Open Secret
Far from its days as a hidden nuclear command post, this Cold War bunker is a top tourist draw
FROM the outside, it looks like any of the other unassuming farms scattered across the East Neuk. But then, that’s the whole point. For 30 metres (100 feet) beneath the farmhouse at Troywood, near Anstruther, is the Cold War bunker where Scotland’s top brass would have run what was left of the country in the event of a nuclear war.
It contained everything officials and military chiefs believed they needed in order to safeguard and provide for the surviving civilian population.
Incredibly, it was still operational until the early 1990s, when the end of the Cold War rendered it obsolete.
In the three decades since it was decommissioned, it has been transformed from one of the Fife countryside’s best-kept secrets to one of Scotland’s most popular – and unusual – tourist attractions.
Before it was reborn as Scotland’s Secret Bunker
– now a Visitscotland four-star museum – the site was known to a select few as RAF Troywood.
It was constructed in the early 1950s in response to the very real threat of a nuclear war with the USSR.
Initially it operated as a radar station and listening post, one of a chain of so-called Rotor stations which sprang up along the coastline after the Second World War.
These were built to a standard plan with an entrance “bungalow” above, although Troywood was given a number of distinct touches to help it blend in with its East Neuk surroundings, including the red roof tiles common to the surrounding fishing villages.
The station’s original purpose was to detect Russian bombers and alert RAF crews to intercept them.
Its location, on a low hill overlooking the gentle slope of farmland towards the North Sea, gave it the perfect vantage point.

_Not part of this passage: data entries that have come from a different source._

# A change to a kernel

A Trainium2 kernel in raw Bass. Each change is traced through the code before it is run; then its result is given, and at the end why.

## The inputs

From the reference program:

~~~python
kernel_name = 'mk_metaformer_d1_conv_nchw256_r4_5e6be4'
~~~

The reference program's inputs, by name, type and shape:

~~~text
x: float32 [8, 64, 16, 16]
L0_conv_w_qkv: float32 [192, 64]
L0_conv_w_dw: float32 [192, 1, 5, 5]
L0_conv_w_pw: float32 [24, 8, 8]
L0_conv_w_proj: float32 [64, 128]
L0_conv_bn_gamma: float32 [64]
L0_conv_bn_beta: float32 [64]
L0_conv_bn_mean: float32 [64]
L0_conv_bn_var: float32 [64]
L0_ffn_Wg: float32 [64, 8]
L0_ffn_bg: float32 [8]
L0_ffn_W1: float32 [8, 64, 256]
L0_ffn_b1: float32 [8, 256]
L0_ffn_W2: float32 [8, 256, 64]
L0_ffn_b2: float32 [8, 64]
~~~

By the end of the 1950s it was no longer needed as a listening station and it briefly became a headquarters for the regional civil defence corps, who were again focused on the response to a potential nuclear strike.
“For those who lived through the Cold War, been” it’s an insight into what might have
Its function stepped up a gear in the 1970s when it was designated a regional nuclear command control centre and the bunker was expanded to the size of two football pitches, one on top of the other.
Had the bomb dropped, ministers of state, the health secretary, members of the emergency services, MPS, council officials and senior figures in the military would all have come here to live and work.
Beneath “the farmhouse” and lying beyond the three-tonne, hermetically-sealed blast-proof door, leading on to a 45-metre (150 feet) long tunnel, there were six dormitories, with space for 300 people, plus the secretary of state’s own suite and separate living quarters for senior staff.
In addition to the command centre, radar room and armoury, it boasted a chapel, which had its own resident clergy throughout the Cold War.
There was even a broadcasting studio, where BBC staff would have transmitted emergency broadcasts.
It’s thought the bunker residents would have had sufficient provisions – a tasty feast of Spam, beans and Smash – to survive underground for several months.
Nowadays, two cinemas show archive footage from Hiroshima, in Japan, and a CND room details efforts by the Scottish Campaign for Nuclear Disarmament to rid Scotland of the Trident missile system.
But much of the museum is as the RAF left it in the 1990s and its former uses are brought back to life through a collection of displays – featuring weapons, original documents and military vehicles.
It’s a fascinating, if at times sobering, experience for visitors of all ages. And for those who lived through the Cold War and the threat of nuclear devastation, it provides a chilling insight into what might have been. Wheelchairs are available on each floor, though there are no lifts – visitors will have to be able to manage the 16 stairs between the reception area and the entrance to the bunker itself.